Privacy is a fundamental right, even though it is difficult to define exactly what that right entails. The right to privacy underpins other rights and freedoms, including freedom of expression, association and belief. The ability to communicate anonymously without governments knowing our identity has historically played an important role in safeguarding free expression & strengthening political accountability
The U. S. Constitution contains no express right to privacy.
However, The Bill of Rights clearly reflects the concern of James Madison and other founders for protecting specific aspects of privacy, such as the privacy of beliefs (1st Amendment), privacy of the home against demands that it be used to house soldiers (3rd Amendment), privacy of the person and possessions against unreasonable searches (4th Amendment), and the 5th Amendment’s privilege against self-incrimination, which provides protection for the privacy of personal information. In addition, the Ninth Amendment states that the “enumeration of certain rights” in the Bill of Rights “shall not be construed to deny or disparage other rights retained by the people.” The meaning of the Ninth Amendment is elusive, but some persons (including Justice Goldberg in his Griswold concurrence) have interpreted the Ninth Amendment as justification for broadly reading the Bill of Rights to protect privacy in ways not specifically provided in the first eight amendments.

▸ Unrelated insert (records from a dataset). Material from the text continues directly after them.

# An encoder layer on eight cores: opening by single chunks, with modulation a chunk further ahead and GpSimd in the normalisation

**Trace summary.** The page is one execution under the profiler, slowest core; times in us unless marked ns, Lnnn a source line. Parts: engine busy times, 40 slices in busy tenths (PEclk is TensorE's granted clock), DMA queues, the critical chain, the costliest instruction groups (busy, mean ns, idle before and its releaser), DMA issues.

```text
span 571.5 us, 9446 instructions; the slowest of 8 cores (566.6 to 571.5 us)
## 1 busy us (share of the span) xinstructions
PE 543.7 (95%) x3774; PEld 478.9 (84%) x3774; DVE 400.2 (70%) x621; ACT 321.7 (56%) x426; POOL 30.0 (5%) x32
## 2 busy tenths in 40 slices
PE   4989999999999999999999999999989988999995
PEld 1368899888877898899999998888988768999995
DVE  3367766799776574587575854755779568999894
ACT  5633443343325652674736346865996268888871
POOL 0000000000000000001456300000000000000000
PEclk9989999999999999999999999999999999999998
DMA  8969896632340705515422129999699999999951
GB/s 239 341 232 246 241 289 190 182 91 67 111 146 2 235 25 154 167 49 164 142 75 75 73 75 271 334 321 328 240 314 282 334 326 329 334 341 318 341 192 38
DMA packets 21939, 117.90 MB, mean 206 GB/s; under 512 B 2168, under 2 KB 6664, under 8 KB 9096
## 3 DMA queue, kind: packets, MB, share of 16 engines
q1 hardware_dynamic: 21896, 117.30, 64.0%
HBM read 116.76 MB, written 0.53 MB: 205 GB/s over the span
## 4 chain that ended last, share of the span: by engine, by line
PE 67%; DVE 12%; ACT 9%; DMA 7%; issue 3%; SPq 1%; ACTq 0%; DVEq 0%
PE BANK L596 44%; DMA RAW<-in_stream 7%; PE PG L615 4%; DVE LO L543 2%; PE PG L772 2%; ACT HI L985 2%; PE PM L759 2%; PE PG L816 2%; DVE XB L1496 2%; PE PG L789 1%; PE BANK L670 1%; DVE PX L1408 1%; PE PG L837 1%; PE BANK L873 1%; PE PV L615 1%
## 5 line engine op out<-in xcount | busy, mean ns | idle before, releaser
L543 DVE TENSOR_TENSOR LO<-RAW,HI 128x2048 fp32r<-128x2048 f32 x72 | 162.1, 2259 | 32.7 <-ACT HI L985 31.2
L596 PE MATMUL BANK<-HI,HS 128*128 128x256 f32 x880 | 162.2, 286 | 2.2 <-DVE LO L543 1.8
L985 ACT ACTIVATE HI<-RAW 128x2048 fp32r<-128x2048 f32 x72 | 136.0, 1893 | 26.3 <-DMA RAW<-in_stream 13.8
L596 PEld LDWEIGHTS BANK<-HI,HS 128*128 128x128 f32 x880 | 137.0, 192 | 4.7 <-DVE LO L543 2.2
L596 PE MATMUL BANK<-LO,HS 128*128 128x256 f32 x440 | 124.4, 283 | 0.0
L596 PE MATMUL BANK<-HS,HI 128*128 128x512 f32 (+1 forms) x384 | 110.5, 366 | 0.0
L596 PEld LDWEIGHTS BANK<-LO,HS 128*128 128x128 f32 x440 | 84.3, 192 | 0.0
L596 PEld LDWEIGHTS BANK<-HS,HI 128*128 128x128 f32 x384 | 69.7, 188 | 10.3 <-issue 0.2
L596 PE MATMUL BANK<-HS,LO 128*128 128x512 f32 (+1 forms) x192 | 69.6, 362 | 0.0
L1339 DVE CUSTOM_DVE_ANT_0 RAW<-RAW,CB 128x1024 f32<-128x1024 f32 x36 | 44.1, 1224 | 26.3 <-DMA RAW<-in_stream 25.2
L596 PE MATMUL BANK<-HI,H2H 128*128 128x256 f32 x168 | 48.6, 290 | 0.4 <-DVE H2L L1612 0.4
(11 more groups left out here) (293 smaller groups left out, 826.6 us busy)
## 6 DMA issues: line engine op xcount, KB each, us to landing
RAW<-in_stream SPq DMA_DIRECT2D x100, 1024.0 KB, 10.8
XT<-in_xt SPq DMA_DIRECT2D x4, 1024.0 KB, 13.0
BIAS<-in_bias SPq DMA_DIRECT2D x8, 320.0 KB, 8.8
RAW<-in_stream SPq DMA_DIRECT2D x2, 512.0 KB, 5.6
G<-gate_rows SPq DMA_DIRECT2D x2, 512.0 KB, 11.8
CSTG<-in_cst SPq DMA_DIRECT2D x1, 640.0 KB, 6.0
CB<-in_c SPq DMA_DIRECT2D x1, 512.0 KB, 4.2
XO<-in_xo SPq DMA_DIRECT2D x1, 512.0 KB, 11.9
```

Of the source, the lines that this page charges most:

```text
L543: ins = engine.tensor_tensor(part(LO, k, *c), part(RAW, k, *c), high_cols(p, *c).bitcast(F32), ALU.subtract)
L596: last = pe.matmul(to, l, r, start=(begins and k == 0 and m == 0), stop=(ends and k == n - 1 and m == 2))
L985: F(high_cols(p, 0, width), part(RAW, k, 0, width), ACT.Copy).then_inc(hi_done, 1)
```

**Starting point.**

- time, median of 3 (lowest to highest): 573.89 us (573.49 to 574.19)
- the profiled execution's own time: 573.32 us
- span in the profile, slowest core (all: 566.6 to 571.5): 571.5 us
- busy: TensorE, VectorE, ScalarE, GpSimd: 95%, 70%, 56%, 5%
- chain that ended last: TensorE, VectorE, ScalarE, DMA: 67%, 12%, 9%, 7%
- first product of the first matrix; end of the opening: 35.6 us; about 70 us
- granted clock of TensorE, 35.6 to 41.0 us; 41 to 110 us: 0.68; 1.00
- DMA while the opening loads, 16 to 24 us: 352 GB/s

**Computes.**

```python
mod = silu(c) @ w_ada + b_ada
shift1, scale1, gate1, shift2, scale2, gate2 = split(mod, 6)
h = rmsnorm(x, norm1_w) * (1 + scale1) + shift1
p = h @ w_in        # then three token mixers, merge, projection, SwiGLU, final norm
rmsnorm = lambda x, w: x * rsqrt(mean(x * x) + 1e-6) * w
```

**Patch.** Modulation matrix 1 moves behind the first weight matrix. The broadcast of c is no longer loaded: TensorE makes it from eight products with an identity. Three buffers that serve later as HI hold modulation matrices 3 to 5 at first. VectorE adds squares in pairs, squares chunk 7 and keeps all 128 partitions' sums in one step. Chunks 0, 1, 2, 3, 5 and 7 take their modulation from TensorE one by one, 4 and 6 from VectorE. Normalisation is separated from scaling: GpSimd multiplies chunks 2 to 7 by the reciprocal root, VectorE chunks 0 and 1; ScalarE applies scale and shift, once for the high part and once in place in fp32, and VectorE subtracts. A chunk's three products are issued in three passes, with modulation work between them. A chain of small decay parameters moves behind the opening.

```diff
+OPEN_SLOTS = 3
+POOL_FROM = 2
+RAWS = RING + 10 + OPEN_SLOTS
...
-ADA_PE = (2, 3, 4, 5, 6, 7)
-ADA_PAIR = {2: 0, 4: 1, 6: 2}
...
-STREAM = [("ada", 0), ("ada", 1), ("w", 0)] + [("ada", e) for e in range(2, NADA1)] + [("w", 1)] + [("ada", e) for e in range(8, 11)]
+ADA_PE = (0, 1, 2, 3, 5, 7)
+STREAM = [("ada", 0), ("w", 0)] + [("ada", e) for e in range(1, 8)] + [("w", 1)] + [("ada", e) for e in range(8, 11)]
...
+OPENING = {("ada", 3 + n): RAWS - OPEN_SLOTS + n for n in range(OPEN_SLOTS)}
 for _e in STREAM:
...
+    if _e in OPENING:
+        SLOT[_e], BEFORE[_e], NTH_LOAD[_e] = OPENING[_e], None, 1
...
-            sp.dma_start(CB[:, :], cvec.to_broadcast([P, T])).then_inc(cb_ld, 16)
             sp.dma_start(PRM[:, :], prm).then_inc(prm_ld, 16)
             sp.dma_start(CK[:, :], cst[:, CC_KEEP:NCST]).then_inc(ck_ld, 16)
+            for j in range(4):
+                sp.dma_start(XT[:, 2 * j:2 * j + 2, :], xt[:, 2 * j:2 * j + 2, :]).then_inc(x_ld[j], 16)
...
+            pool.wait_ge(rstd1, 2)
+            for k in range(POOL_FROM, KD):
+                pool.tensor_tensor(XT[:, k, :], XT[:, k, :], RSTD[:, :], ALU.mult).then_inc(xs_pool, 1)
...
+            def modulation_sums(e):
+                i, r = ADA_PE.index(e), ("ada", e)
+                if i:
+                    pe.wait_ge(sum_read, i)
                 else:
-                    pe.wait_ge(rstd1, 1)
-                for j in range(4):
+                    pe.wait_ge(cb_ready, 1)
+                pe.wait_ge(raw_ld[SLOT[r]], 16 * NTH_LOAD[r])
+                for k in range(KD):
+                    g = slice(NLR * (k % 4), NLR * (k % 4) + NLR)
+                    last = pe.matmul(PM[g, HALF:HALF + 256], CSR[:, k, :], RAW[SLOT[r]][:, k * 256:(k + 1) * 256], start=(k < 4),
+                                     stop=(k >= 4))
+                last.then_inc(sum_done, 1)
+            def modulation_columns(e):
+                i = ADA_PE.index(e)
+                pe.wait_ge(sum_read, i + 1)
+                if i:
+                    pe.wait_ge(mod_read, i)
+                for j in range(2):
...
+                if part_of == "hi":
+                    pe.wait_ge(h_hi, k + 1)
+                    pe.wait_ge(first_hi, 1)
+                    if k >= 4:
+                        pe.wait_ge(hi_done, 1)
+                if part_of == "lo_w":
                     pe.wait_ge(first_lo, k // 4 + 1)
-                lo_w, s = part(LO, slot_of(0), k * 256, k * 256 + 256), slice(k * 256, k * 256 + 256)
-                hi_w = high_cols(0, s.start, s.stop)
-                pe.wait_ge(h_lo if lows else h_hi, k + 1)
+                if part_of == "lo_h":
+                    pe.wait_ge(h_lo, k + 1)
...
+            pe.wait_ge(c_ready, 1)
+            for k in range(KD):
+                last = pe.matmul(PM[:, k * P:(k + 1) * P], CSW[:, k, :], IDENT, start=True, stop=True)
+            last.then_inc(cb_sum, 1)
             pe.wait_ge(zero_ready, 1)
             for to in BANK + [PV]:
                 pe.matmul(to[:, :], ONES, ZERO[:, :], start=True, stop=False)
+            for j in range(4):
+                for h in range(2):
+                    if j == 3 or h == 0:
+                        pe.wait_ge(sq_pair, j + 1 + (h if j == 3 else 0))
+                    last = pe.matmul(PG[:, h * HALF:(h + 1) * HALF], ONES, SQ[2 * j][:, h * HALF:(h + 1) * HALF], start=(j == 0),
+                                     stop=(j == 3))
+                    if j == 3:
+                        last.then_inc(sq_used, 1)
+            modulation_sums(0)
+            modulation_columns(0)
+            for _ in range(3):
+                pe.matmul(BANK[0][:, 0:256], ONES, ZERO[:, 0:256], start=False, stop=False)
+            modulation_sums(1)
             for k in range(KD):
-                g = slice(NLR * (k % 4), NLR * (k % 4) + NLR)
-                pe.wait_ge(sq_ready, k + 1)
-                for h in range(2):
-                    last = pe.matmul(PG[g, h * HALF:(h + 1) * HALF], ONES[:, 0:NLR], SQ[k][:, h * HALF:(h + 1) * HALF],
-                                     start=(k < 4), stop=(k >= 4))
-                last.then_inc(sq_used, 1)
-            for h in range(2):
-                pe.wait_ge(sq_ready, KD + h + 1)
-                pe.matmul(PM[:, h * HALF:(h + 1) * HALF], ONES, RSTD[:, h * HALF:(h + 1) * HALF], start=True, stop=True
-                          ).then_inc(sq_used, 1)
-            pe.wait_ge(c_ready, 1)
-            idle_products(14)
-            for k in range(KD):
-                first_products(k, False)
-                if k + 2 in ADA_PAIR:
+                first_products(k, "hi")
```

For the above reasons, my sense is that most of us believe that American citizens: Be adequately forewarned about the willy-nilly archiving of personal information, (be it virtual or physical) — their “privacy”, as it were; & that they always be given ample & liberal opportunities to, “Opt-Out” of revealing personal information or classes pf personal information.

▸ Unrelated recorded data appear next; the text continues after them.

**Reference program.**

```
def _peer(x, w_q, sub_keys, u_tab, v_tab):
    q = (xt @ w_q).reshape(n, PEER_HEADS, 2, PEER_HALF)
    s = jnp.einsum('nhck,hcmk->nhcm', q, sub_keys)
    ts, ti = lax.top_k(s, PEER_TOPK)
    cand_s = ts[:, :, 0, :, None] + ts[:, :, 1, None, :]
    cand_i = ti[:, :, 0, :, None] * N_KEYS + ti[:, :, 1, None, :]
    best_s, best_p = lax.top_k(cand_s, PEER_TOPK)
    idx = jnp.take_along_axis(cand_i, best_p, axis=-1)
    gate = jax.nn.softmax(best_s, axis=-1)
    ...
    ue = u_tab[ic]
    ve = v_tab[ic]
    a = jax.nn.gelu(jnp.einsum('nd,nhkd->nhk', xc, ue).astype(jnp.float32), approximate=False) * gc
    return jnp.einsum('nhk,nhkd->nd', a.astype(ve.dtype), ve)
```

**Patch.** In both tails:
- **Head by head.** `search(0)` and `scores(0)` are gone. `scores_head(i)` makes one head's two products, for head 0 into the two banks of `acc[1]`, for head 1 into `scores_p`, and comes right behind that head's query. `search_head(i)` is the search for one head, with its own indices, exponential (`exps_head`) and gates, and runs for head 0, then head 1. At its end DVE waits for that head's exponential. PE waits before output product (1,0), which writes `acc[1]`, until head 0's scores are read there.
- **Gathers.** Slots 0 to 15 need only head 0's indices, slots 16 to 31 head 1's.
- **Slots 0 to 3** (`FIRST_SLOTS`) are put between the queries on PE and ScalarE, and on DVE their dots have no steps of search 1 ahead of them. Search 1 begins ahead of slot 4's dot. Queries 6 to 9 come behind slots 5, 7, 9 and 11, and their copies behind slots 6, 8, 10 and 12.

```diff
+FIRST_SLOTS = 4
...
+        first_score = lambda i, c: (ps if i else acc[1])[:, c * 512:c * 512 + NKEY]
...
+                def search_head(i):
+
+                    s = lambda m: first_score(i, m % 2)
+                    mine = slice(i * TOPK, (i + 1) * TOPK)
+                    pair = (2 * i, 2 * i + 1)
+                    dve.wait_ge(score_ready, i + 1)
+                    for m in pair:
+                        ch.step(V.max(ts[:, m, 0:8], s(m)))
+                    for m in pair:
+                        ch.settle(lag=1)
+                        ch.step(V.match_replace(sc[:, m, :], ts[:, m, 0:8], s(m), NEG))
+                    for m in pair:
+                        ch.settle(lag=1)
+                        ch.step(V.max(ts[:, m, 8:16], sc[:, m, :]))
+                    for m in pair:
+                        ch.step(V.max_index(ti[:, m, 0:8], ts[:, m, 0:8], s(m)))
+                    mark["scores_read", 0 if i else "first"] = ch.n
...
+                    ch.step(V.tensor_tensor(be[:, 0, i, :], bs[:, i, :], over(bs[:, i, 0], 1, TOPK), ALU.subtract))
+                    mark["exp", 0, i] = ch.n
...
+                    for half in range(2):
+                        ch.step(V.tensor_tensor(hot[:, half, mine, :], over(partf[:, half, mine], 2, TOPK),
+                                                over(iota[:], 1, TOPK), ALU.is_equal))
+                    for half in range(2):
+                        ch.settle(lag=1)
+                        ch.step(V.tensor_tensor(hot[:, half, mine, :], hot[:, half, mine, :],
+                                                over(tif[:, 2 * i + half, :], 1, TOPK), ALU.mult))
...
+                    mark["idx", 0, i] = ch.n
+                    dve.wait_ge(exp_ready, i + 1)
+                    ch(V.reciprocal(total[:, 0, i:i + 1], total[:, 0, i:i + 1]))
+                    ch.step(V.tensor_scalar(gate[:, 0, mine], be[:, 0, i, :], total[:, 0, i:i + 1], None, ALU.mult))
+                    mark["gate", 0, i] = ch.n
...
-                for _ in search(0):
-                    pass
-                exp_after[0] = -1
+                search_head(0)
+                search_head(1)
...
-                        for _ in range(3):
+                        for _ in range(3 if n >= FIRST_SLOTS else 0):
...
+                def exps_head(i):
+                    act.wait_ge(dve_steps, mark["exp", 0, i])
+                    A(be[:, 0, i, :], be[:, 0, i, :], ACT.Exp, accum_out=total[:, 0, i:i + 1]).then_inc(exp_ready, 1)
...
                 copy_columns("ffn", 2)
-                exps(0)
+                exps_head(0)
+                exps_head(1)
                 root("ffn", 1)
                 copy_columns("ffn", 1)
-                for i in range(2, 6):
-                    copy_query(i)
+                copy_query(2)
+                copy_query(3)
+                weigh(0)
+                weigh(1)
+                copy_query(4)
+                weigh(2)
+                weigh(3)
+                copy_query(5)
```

It is clear that a division exists in both the House & Senate regarding which agency – DHS (a public agency) or NSA (a defense agency) – will ultimately be responsible as a clearinghouse for the sharing of surveillance information. It is clear from historical, functional, & accountability data that defense and intelligence agencies operate differently from civilian or law enforcement agencies – particularly w/ regards to privacy issues.
The difficult issue here is: How do we most effectively monitor IP-based & cellular communications for, “evil-doers”, while, at the same time refraining from turning these same measures into a backdoor wiretapping program, which – many believe – infringes on a fundamental right to privacy?